Wangari Muta Maathai was born in Nyeri, Kenya (Africa) in 1940. The first woman in East and Central Africa to earn a doctorate degree, Professor Maathai obtained a degree in Biological Sciences from Mount St. Scholastica College in Atchison, Kansas (1964). She subsequently earned a Master of Science degree from the University of Pittsburgh (1966). Professor Maathai pursued doctoral studies in Germany and at the University of Nairobi, obtaining a Ph.D. (1971) from the University of Nairobi where she also taught veterinary anatomy. She became chair of the Department of Veterinary Anatomy and an associate professor in 1976 and 1977 respectively. In both cases, she was the first woman to attain those positions in the region.

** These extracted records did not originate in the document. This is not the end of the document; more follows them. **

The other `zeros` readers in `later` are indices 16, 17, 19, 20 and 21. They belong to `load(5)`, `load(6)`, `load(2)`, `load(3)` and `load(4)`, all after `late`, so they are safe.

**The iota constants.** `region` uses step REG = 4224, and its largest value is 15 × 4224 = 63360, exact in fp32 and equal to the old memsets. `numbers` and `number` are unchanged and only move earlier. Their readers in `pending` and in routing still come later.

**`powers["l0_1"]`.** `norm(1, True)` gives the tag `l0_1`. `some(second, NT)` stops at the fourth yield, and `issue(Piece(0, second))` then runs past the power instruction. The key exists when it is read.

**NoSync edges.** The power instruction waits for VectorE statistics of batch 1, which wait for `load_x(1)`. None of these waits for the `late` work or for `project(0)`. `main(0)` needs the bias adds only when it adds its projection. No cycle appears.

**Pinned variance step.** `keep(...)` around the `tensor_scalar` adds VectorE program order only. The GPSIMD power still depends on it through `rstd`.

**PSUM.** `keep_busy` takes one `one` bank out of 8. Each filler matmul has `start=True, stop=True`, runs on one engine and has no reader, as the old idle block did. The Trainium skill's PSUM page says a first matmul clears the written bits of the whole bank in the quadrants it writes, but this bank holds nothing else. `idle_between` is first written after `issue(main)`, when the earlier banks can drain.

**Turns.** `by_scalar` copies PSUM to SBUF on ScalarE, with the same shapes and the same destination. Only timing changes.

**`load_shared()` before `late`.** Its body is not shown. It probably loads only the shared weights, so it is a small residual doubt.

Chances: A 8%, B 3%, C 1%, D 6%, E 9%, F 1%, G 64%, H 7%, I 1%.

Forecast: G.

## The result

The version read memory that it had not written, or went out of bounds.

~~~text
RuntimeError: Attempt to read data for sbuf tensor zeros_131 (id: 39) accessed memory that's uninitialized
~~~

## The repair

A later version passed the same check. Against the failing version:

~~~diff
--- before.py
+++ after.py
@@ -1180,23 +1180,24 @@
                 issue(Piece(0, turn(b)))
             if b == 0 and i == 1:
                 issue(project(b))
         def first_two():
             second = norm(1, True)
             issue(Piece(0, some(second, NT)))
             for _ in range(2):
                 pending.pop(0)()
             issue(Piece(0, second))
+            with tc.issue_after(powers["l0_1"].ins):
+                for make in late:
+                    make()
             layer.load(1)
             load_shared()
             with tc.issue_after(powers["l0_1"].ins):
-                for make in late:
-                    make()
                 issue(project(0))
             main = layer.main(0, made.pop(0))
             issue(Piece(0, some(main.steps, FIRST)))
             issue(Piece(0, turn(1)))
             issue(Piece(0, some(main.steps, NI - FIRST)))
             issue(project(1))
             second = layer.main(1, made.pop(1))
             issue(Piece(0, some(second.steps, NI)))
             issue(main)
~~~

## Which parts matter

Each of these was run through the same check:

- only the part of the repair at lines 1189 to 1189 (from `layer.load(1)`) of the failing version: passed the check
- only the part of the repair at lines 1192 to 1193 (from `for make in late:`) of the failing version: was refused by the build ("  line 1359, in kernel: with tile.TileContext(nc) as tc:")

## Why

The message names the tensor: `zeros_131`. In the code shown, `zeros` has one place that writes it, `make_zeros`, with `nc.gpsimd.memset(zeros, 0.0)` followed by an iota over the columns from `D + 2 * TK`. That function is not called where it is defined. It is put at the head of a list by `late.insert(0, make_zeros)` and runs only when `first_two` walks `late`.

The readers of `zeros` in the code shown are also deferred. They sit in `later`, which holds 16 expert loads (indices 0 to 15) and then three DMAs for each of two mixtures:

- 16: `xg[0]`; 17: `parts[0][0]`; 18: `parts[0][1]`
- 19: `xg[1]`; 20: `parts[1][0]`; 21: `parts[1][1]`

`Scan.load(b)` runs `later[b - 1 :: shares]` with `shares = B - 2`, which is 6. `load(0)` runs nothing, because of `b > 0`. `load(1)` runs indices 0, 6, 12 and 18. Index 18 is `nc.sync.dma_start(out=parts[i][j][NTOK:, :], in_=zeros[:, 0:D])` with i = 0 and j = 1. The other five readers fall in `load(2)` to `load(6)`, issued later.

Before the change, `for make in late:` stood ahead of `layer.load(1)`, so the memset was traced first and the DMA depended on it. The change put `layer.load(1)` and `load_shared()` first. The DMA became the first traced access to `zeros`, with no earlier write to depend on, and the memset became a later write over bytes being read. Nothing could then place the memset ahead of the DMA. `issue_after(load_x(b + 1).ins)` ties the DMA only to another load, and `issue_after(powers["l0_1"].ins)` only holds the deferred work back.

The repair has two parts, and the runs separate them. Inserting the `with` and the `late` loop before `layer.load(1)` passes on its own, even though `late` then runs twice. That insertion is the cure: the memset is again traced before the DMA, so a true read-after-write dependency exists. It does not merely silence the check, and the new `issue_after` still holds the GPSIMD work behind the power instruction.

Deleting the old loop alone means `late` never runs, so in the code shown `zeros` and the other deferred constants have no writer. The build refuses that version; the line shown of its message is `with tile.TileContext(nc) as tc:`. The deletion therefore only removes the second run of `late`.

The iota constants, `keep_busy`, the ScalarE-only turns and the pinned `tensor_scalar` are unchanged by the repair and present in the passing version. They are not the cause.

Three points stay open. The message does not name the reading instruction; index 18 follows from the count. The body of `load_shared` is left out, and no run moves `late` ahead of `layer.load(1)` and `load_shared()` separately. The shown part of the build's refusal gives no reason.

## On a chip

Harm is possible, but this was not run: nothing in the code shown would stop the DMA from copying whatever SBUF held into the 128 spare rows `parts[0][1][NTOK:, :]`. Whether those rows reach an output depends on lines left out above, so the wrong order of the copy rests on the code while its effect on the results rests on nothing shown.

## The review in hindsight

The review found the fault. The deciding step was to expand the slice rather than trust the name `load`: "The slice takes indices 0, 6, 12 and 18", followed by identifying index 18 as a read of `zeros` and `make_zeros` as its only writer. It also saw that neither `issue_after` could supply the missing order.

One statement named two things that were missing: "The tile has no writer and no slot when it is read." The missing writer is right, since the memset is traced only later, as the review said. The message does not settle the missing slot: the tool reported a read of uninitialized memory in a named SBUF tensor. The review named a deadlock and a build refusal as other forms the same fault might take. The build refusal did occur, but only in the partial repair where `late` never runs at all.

In 2012, the 14th Africa Union Summit agreed that March 3rd each year from now on will be Wangari Maathai Day. It is a day to remember Professor Maathai and her lifelong commitment to good governance, environmental responsibility and peace. Previously, the  3rd of March was the “Africa Environment Day”.

At the first annual Wangari Maathai Day celebrations will take place in countries across Africa. The day’s events will focus on celebrating her accomplishments and mobilizing  people to overcome environmental challenges to help ensure a better future for all. This year the Government of Chad hosted celebrations and the key focus was on "Saving Lake Chad", one of the continental lakes facing the threat of drying up as a result of the worsening effects of climate change and desertification.

In Kenya the Green Belt Movement was celebrated by hosting a tree planting event on March 10th at Freedom Corner in Uhuru Park, a special place for Wangari during her lifetime in remembrance of her. The event will be open to friends of the GBM, school students, and members of the public for a special tree planting event, music, and tributes.